Un thème majeur de la campagne présidentielle américaine de 2016 a été la campagne pour représenter la Russie comme résolue à manipuler l’élection au moyen de la cyberguerre.

La candidate démocrate Hillary Clinton a déclaré dans le débat final de la semaine dernière que « le gouvernement russe a pratiqué l’espionnage contre les Américains » et « a reçu ces informations de WikiLeaks dans le but de les publier sur l’Internet ». Elle a dit que l’opération « viens de […] Poutine lui-même, dans un effort […] pour influencer notre élection ». Elle a accusé le candidat républicain Donald Trump d’être une« marionnette » du président russe Vladimir Poutine.

Clinton a présenté ses accusations comme des faits incontestables, citant comme preuve supposée la déclaration du 7 octobre de James Clapper, directeur du renseignement national, qui a déclaré que la « communauté du renseignement américain » était « confiante » dans l’affirmation que le gouvernement russe était responsable du piratage du Parti démocratique et des ordinateurs de la campagne de Clinton, ainsi que d’avoir transmis ces informations pour publication par WikiLeaks.
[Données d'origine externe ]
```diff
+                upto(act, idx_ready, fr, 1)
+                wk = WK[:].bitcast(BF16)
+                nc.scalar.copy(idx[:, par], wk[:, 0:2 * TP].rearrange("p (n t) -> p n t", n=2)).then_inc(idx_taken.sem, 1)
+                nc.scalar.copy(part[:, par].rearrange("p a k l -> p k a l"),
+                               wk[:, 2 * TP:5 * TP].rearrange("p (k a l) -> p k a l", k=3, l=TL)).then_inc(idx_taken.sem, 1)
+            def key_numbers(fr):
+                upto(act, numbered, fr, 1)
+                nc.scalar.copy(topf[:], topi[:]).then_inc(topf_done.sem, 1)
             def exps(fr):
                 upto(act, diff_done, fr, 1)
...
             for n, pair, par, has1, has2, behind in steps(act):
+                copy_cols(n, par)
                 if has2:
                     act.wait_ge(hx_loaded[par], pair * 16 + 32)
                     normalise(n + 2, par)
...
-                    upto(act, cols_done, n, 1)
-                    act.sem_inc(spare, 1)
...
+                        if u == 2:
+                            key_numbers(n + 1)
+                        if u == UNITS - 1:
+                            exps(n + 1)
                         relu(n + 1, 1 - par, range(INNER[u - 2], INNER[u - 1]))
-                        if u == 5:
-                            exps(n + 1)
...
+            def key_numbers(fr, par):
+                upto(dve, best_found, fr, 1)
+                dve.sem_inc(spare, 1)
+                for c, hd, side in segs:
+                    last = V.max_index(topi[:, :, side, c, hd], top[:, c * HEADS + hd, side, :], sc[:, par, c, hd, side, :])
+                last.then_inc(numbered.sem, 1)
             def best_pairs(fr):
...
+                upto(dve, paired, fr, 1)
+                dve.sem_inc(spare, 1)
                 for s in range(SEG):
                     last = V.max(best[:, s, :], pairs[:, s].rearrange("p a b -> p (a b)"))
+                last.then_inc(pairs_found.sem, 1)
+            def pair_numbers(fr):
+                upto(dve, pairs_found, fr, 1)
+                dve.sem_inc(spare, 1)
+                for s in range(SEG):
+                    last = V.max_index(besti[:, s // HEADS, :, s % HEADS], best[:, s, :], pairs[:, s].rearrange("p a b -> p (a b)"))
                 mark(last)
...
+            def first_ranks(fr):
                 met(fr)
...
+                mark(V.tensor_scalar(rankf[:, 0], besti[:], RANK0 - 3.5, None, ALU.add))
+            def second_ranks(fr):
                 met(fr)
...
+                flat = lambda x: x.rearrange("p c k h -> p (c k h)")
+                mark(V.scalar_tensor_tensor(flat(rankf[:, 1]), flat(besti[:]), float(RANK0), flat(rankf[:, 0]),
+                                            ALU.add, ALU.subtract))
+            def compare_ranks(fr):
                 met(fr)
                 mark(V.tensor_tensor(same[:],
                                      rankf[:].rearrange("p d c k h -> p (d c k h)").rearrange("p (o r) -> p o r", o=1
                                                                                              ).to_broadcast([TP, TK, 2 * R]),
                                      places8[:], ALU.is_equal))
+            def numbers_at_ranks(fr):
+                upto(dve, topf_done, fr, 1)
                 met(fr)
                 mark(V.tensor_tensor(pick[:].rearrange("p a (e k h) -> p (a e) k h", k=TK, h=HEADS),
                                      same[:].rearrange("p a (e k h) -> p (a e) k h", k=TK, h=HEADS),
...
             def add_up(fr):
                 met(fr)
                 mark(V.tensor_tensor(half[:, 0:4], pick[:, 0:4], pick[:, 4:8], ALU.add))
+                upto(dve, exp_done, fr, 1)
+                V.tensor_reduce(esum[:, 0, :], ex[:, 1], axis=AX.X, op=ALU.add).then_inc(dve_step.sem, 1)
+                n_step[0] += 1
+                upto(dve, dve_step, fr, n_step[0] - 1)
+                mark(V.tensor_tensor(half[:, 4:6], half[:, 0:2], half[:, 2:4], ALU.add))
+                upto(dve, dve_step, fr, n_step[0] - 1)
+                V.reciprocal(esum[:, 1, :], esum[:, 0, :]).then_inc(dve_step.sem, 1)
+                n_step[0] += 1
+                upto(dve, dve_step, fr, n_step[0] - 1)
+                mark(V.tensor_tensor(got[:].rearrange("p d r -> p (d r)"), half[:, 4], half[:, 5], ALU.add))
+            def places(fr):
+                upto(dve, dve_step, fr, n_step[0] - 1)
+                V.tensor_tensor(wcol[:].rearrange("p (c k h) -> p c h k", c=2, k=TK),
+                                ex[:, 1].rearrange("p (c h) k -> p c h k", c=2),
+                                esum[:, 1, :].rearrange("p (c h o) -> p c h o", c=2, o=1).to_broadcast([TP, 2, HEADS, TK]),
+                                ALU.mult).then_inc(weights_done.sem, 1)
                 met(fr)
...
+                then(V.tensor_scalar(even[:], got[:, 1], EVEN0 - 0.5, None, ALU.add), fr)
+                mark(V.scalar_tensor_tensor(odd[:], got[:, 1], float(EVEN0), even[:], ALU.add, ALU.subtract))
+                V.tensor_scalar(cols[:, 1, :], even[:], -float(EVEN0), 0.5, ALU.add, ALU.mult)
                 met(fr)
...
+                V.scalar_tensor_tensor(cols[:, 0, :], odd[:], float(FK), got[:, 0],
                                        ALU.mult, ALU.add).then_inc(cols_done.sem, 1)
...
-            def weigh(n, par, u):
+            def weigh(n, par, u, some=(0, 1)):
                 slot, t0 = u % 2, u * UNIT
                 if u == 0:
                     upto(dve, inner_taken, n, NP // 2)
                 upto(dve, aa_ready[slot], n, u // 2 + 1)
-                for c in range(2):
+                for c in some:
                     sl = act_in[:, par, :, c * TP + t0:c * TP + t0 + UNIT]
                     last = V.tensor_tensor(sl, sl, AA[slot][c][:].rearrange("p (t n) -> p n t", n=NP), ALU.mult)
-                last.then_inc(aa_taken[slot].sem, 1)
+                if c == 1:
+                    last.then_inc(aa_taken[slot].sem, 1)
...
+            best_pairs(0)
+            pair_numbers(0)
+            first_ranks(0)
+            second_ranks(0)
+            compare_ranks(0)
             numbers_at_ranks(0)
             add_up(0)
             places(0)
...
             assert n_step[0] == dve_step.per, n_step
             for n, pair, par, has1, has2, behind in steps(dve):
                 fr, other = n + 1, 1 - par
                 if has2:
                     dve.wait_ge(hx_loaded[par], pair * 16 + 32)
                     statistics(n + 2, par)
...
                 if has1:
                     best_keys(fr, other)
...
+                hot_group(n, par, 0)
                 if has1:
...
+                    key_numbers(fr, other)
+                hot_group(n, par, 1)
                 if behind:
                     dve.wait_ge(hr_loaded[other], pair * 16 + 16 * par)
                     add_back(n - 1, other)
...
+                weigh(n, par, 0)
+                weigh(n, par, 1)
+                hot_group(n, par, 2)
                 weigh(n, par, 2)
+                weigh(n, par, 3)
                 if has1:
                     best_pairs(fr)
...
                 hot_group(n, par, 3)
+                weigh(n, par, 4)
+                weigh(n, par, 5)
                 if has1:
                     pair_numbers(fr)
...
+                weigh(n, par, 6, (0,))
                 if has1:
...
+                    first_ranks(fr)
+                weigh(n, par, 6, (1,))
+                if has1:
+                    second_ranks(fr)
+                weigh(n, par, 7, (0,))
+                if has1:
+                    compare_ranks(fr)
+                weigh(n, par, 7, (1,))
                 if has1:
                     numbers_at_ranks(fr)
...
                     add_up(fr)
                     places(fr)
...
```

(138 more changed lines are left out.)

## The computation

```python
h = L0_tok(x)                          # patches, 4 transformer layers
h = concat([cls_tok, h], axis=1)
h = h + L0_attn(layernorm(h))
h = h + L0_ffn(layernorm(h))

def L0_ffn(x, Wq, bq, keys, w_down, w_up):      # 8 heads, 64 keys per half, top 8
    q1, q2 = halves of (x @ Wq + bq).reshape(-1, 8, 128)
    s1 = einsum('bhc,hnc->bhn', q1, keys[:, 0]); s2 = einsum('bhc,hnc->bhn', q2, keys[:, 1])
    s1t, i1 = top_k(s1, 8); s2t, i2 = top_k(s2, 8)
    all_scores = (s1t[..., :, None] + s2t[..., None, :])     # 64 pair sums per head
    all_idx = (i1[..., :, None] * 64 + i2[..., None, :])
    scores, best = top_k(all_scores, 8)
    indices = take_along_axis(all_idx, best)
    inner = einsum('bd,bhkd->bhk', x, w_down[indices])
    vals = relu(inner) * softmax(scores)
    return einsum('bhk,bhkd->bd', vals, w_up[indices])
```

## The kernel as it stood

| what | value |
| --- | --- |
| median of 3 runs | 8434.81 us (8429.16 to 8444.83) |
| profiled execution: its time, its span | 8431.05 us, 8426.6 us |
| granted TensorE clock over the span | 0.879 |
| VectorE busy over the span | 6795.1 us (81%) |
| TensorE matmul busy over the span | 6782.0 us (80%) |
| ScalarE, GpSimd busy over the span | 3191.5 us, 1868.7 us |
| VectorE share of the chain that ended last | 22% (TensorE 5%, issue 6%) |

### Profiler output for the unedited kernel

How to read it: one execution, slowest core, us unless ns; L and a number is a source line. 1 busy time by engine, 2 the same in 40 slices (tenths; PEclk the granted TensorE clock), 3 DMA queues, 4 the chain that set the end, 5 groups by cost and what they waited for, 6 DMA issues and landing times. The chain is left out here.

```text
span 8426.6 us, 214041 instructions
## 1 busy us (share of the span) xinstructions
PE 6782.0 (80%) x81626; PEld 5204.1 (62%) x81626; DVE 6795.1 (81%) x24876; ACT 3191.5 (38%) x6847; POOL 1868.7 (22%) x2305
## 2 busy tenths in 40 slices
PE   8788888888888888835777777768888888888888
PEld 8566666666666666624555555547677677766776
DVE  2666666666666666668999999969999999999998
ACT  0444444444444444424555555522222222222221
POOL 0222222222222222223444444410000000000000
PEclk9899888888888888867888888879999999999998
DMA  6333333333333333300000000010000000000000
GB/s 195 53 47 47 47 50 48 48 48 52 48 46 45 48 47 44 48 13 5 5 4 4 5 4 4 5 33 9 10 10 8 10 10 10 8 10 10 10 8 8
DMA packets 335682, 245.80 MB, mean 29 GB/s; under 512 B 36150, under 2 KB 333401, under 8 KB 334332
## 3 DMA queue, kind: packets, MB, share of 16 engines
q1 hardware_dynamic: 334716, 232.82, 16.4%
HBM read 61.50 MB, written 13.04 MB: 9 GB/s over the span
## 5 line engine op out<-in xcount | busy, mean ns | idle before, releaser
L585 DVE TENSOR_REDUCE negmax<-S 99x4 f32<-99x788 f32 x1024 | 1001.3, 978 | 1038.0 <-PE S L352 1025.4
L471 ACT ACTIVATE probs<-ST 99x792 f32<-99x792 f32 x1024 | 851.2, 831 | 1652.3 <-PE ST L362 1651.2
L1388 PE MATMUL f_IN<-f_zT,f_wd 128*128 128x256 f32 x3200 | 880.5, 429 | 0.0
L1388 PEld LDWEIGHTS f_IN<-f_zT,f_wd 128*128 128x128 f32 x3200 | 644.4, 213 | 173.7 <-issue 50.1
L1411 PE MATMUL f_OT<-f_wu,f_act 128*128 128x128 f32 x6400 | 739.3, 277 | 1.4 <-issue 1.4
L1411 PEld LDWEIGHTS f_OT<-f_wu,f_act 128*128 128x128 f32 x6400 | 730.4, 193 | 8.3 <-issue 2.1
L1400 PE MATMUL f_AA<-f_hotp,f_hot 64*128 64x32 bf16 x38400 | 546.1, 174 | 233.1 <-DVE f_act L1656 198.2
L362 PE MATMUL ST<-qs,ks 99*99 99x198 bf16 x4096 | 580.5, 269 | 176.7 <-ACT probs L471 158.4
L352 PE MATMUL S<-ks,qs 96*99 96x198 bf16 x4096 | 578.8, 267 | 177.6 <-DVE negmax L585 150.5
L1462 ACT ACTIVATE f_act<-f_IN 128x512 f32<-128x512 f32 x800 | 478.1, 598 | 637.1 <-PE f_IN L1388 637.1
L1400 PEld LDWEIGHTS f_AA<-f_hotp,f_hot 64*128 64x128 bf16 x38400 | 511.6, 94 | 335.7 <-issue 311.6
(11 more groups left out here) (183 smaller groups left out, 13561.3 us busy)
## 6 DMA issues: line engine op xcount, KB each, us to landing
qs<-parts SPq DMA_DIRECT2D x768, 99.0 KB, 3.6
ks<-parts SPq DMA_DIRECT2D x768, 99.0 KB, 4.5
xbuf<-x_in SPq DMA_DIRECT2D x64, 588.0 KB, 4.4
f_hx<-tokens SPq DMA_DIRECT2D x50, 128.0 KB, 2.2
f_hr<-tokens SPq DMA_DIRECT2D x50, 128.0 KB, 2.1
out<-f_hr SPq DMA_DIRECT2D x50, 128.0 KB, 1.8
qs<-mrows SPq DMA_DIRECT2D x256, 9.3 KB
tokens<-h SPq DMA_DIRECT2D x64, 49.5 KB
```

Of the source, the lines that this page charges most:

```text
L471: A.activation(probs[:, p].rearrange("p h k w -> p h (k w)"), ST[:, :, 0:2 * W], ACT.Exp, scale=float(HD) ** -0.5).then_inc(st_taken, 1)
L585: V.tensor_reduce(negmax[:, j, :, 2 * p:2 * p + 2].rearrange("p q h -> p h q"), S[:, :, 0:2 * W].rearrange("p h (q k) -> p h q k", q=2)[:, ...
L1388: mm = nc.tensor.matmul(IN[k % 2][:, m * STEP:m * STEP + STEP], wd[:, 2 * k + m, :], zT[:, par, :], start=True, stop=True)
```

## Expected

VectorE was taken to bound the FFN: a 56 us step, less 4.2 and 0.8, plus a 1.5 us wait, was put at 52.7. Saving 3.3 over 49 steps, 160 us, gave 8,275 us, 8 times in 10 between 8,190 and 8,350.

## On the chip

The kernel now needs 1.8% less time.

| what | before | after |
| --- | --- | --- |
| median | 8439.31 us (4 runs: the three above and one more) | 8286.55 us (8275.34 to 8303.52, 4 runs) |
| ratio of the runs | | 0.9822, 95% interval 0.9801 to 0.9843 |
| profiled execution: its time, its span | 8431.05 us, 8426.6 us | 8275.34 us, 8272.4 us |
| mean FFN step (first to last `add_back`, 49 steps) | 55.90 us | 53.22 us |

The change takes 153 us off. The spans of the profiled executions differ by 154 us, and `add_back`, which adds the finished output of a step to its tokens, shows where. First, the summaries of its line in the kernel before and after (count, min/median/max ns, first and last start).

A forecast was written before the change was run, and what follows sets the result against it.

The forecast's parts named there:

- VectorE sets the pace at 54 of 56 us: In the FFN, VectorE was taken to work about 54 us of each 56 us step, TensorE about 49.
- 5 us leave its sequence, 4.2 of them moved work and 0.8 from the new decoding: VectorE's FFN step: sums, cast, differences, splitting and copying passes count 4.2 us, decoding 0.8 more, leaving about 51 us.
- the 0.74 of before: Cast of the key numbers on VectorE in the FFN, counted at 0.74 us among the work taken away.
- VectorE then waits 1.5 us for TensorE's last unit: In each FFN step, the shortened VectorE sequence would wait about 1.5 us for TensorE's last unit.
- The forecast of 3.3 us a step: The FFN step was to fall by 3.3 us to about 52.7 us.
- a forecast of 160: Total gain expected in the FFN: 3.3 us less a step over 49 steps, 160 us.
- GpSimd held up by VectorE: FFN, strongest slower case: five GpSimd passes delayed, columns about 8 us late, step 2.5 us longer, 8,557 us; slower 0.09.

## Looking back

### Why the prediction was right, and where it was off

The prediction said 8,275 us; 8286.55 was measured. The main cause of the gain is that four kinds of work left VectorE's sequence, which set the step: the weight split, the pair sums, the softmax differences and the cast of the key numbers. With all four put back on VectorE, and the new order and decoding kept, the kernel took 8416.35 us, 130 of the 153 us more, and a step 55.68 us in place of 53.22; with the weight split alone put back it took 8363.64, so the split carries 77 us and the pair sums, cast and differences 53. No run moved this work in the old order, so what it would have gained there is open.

Aucune preuve n’a été présentée au public par le gouvernement des États-Unis, ni aucune autre source pour étayer les allégations de piratage russe. Clapper n’a pas de parole. C’est un parjure, ayant menti sous serment devant la Commission judiciaire du Sénat américain en mars 2013 lorsqu’on lui a demandé de but en blanc si le gouvernement effectuait une surveillance à grande échelle des communications privées.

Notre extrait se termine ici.